** Opening Information supplied block **

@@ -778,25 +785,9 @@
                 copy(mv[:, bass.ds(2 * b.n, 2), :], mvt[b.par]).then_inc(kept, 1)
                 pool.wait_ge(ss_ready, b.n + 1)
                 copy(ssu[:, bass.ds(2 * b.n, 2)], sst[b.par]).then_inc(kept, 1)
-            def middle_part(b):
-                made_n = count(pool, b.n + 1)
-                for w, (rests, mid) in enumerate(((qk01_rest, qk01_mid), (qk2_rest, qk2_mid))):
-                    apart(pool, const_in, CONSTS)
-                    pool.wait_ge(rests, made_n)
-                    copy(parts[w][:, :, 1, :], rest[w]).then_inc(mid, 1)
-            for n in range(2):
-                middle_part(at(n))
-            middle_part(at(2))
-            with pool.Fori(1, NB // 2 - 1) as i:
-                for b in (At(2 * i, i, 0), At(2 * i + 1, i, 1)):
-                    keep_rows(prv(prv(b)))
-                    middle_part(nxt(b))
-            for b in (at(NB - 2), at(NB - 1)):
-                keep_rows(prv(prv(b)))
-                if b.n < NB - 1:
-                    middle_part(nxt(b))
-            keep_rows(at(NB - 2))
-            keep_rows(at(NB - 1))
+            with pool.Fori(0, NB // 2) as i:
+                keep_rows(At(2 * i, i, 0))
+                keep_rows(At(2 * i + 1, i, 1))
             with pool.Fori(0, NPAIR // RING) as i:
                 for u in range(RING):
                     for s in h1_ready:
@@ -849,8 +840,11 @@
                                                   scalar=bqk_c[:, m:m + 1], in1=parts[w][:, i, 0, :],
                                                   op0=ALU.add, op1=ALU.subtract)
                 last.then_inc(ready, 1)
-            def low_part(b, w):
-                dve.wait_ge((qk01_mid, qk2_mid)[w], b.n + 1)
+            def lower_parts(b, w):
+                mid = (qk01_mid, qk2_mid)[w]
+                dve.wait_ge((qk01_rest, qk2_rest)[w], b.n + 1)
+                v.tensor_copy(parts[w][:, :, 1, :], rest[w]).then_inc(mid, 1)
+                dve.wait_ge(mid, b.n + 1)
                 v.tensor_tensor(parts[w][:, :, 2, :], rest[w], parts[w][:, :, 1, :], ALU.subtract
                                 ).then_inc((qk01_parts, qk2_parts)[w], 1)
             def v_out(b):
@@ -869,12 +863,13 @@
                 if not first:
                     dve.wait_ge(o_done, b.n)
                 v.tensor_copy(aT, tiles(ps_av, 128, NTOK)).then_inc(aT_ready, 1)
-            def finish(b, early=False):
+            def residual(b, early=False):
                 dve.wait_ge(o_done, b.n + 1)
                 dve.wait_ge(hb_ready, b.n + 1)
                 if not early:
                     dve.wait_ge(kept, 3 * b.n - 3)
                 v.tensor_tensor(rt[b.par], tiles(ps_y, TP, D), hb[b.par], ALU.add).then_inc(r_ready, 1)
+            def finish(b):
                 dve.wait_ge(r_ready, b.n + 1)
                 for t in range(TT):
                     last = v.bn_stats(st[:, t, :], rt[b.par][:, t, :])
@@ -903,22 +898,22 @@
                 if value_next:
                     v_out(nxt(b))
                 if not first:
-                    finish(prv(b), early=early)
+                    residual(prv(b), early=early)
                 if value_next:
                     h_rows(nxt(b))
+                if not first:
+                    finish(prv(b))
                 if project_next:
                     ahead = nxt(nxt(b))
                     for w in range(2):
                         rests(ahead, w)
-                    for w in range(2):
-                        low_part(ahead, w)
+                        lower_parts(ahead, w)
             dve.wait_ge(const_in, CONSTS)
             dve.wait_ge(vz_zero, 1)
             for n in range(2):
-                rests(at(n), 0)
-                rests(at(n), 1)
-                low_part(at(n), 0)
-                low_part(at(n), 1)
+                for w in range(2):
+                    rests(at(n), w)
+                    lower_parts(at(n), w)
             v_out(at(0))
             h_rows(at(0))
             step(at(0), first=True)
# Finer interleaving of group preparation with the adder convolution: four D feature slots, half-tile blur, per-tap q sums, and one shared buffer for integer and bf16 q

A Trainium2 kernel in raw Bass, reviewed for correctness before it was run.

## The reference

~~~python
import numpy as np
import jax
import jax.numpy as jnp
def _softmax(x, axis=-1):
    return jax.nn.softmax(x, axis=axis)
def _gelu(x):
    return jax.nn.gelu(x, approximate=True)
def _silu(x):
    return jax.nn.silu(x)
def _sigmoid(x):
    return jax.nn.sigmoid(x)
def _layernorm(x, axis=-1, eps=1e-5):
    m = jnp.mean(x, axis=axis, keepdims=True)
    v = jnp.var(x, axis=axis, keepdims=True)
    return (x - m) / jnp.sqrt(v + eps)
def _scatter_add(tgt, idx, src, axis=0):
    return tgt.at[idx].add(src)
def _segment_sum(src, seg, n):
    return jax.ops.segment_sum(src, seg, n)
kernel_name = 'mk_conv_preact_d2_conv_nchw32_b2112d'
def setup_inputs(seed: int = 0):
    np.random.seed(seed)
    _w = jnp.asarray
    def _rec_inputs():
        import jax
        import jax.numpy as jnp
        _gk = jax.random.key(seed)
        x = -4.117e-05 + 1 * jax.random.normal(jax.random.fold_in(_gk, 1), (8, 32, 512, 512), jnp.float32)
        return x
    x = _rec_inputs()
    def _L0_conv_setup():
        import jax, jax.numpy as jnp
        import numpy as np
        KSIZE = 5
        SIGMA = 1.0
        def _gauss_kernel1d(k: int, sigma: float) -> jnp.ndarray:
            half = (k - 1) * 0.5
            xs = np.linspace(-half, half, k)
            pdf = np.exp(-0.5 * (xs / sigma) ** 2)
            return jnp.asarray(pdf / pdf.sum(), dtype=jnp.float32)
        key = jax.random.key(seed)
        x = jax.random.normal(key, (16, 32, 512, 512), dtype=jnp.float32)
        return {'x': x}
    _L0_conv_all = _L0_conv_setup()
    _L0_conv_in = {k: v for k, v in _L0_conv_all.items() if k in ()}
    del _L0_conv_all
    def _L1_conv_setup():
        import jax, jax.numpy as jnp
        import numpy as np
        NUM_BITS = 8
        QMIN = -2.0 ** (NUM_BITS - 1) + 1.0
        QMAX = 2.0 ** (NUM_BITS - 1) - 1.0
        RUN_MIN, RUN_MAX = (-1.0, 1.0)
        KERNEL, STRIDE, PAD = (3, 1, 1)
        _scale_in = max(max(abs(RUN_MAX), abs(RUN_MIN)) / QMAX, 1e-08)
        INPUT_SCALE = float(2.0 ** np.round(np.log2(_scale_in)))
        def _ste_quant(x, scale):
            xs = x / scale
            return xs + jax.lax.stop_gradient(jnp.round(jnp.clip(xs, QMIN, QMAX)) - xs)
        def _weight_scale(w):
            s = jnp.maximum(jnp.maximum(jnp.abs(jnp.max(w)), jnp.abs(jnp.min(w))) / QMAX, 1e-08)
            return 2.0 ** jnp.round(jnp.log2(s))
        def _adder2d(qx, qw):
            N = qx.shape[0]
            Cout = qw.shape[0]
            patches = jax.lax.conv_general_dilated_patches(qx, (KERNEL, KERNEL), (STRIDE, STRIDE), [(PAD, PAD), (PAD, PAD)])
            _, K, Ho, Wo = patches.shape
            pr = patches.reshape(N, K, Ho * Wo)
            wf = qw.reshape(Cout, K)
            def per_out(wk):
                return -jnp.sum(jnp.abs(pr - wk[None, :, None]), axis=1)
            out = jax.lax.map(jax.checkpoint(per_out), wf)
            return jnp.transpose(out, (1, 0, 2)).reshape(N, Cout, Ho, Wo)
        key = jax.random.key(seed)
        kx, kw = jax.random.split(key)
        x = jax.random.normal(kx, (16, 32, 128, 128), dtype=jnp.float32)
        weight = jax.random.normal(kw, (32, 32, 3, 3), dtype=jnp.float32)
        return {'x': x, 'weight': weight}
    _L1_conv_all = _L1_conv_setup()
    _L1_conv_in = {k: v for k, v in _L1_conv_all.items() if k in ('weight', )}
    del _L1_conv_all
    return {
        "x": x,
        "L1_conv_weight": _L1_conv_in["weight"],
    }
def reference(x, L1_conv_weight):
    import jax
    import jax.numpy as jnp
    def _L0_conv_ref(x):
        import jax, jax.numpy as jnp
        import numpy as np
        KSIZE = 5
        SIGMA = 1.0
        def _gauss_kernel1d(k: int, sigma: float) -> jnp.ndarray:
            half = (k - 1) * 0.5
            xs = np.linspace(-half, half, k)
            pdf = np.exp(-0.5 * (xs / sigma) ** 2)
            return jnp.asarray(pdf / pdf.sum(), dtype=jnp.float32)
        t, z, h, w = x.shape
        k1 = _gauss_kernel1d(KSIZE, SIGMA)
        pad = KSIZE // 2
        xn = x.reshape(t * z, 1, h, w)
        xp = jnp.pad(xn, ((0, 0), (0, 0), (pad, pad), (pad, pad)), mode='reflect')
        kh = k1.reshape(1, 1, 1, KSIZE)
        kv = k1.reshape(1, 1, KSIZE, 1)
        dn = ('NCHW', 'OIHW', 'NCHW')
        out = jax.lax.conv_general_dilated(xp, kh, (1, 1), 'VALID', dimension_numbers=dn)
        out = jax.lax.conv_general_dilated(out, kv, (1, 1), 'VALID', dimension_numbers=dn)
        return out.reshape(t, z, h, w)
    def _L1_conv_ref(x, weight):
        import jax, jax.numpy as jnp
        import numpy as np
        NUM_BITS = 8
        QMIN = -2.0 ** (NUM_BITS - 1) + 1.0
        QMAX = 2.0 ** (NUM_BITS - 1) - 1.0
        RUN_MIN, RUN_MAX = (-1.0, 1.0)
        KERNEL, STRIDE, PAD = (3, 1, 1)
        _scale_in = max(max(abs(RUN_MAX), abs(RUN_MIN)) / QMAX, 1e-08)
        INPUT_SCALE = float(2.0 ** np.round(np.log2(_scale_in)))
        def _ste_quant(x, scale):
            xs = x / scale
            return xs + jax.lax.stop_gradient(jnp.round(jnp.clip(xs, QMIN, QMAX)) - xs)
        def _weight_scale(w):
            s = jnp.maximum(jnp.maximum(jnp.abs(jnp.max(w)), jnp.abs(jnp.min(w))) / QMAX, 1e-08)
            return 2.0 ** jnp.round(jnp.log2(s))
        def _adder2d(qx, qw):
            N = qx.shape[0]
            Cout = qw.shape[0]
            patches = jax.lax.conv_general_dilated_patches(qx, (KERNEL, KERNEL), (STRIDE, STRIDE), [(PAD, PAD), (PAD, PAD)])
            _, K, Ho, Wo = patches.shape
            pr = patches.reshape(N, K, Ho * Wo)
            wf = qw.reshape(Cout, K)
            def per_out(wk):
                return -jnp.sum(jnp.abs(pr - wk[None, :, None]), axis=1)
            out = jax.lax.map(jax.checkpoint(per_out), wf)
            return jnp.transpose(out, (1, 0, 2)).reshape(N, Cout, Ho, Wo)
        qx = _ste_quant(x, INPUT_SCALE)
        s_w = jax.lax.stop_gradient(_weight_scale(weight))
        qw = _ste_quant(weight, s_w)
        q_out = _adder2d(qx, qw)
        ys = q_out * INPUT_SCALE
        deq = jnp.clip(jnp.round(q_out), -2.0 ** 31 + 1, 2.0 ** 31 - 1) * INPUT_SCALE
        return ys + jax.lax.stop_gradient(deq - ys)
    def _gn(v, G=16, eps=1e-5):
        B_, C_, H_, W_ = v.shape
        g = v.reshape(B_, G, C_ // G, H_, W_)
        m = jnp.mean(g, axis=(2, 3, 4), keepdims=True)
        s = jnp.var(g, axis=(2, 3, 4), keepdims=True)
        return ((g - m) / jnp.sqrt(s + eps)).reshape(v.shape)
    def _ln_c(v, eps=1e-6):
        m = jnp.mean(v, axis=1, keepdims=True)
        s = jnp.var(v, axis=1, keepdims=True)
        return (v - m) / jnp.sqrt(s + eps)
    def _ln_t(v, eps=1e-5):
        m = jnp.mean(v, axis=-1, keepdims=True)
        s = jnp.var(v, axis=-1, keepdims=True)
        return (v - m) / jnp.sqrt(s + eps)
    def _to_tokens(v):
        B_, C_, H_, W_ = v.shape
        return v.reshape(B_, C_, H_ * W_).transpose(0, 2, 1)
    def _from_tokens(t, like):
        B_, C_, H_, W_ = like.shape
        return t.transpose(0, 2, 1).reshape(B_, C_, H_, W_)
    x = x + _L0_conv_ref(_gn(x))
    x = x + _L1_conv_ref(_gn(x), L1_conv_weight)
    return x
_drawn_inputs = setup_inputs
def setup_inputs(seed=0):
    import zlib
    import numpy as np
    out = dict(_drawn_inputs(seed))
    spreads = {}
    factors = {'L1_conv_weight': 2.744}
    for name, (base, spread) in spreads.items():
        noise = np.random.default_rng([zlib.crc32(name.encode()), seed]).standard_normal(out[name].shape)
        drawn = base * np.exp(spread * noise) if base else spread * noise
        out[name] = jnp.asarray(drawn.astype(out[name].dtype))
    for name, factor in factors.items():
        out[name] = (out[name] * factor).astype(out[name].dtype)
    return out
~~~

** Closing Information supplied block **

## Task to carry out
Say how many lines of the data hold the string "rests". Reply with the number alone.

## Answer section
6